Горн знает, что Нильсен мечтал в свое время стать писателем. Он сам лелеял когда-то такие мечты. Но Гаральд по крайней мере занимается теперь чем-то родственным. Пожалуй, это даже лучше: писать о том, что сочинили другие. Горн читает всю выходящую литературу. Он знает все, что писатели передумали и пережили. Это почти так же интересно, как самому думать и переживать.
Полицмейстер Рольд доверительно беседует с Робертом Риге. Он держится кротко и добродушно. Куда девалась его обычная заносчивость? Гернильд с изумлением наблюдает за ним. Задира полицейский совсем обмяк. Он весь смирение и почтительность. Уж не гипнотизер ли Риге?

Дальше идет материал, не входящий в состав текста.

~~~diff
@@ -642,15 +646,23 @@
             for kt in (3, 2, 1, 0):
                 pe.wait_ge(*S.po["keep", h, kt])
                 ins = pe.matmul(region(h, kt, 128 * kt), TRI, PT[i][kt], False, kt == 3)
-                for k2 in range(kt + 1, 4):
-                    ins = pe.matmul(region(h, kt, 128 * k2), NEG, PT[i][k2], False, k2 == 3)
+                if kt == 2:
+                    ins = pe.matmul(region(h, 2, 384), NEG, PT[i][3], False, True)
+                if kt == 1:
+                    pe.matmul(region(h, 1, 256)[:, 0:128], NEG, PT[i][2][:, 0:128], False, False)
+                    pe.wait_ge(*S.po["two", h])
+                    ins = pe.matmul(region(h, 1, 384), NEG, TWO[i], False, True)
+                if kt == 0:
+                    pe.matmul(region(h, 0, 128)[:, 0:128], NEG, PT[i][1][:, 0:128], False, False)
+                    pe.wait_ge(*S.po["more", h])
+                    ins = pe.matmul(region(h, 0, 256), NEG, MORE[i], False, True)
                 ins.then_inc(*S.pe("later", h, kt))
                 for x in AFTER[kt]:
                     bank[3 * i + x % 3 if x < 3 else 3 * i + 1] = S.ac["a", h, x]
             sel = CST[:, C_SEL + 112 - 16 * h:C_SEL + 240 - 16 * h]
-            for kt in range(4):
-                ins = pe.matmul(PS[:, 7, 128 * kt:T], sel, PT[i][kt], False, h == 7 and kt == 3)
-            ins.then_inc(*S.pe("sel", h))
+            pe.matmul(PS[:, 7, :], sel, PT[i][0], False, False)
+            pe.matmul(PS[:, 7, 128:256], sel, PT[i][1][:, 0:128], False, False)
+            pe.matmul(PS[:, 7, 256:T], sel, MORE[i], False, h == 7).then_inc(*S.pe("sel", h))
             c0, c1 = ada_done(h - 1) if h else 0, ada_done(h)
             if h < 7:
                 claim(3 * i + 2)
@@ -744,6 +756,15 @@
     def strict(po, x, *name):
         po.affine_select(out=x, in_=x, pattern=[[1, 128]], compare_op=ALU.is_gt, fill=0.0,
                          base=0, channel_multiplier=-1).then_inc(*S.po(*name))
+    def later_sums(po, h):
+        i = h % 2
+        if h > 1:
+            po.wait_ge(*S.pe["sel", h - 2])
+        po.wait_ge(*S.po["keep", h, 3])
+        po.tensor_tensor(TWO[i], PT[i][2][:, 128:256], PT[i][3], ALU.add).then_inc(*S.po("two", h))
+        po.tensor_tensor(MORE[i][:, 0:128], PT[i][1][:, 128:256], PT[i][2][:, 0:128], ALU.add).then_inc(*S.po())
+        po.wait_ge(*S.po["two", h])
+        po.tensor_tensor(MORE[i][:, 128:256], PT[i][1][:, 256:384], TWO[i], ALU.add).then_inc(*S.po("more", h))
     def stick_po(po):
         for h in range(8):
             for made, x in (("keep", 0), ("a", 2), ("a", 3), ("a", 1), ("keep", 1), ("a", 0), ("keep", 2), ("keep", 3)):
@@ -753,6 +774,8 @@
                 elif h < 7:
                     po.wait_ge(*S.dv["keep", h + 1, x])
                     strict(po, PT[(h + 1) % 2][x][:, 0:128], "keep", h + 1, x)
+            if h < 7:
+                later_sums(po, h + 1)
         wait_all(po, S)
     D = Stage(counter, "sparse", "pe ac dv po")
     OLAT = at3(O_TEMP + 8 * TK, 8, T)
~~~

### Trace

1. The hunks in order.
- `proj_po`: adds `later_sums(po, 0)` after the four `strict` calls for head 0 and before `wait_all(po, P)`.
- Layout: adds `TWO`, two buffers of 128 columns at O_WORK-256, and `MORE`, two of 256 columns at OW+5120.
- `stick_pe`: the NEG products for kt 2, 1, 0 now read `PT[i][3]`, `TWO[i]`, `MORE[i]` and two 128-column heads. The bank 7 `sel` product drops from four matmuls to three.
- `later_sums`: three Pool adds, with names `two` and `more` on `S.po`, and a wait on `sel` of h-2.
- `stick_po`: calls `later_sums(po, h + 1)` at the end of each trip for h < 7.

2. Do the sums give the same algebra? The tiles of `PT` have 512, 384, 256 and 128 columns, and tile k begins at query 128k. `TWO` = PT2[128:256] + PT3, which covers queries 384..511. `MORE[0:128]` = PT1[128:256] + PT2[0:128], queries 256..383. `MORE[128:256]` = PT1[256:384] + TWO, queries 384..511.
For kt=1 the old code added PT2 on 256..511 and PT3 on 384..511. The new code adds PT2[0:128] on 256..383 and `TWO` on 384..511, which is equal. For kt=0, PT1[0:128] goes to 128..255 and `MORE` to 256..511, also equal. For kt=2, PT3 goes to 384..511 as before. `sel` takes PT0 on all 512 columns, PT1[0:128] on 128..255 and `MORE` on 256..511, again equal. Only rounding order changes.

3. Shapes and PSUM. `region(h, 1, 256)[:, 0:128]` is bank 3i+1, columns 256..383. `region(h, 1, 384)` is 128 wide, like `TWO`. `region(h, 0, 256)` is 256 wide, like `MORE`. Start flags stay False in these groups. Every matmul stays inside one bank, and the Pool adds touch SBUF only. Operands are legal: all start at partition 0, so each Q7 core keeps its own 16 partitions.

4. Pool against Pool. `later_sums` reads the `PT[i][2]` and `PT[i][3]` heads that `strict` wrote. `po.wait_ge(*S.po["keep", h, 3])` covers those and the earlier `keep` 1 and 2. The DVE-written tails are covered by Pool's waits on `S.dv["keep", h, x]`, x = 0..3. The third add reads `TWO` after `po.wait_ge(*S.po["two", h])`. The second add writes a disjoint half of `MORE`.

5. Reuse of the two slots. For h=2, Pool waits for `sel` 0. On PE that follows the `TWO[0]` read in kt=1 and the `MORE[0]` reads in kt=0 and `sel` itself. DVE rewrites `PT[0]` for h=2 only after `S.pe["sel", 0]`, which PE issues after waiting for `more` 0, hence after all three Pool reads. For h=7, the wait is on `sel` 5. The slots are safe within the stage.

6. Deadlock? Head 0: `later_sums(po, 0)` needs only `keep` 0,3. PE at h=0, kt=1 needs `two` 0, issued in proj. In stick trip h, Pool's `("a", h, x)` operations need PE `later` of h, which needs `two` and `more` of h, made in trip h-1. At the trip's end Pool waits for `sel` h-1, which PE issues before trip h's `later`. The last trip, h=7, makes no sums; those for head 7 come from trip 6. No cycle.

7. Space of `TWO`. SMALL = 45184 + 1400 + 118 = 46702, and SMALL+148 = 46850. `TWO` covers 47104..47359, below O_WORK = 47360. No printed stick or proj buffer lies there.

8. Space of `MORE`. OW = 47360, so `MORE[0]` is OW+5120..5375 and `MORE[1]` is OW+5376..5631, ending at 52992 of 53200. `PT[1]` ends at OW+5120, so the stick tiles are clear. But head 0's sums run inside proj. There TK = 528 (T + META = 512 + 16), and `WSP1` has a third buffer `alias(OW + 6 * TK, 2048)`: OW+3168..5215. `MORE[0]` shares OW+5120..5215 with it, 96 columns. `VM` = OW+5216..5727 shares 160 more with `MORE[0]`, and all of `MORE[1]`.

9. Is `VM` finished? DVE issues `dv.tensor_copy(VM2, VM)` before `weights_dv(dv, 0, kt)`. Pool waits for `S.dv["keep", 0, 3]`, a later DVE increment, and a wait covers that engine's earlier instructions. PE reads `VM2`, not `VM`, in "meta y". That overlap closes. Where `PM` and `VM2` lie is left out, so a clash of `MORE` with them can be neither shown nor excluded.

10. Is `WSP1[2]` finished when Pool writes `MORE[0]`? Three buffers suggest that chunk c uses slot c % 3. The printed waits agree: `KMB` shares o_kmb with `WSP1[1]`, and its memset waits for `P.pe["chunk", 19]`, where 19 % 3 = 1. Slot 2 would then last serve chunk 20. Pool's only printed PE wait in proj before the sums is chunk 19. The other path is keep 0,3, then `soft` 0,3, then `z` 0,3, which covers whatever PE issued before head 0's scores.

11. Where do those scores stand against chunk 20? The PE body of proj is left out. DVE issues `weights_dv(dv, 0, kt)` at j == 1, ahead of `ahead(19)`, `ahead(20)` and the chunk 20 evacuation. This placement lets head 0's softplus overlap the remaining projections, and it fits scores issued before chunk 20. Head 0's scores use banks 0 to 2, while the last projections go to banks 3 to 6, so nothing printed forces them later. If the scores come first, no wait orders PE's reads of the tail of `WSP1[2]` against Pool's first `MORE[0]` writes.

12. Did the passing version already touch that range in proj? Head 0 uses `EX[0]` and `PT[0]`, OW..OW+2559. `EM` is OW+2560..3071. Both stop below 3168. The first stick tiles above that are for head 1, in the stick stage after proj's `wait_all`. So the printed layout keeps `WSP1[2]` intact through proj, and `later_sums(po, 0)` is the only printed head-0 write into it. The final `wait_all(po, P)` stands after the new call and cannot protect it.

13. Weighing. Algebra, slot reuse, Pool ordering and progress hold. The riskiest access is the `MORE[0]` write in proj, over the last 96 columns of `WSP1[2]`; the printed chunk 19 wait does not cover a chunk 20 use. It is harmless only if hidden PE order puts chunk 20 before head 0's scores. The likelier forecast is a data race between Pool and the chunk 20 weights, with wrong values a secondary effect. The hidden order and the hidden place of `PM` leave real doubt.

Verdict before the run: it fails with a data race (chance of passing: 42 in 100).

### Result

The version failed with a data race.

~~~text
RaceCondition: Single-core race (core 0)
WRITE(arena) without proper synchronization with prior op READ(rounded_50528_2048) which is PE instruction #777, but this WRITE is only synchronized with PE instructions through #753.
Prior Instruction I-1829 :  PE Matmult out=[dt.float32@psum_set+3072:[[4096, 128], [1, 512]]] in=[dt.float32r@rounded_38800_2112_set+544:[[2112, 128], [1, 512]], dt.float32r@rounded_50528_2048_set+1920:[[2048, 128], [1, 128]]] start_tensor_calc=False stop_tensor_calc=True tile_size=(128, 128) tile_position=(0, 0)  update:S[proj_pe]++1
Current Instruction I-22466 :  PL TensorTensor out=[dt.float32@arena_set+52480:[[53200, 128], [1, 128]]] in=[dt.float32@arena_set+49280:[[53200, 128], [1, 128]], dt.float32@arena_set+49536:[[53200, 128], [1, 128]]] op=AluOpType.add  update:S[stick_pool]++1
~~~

Гернильд обсуждает с Амстедом семейные дела. Они снова, в который раз, выясняют, кем приходятся друг другу, поскольку дядя фру Амстед генерал Maсен — двоюродный брат дяди Гернильда, фон Бракберга. Отец фон Бракберга был амтман и помещик, отец амтмана командовал голштинскимп кирасирами, а дед получил дворянскую грамоту от короля.
— Я ведь тоже отчасти дворянин, — добавляет Гернильд. — Но только через Бракбергов. Фамилия Гернильд произошла, по-видимому, от Герр Ниль или Герр Нильс, то есть Герреман Нильс — помещик Нильс.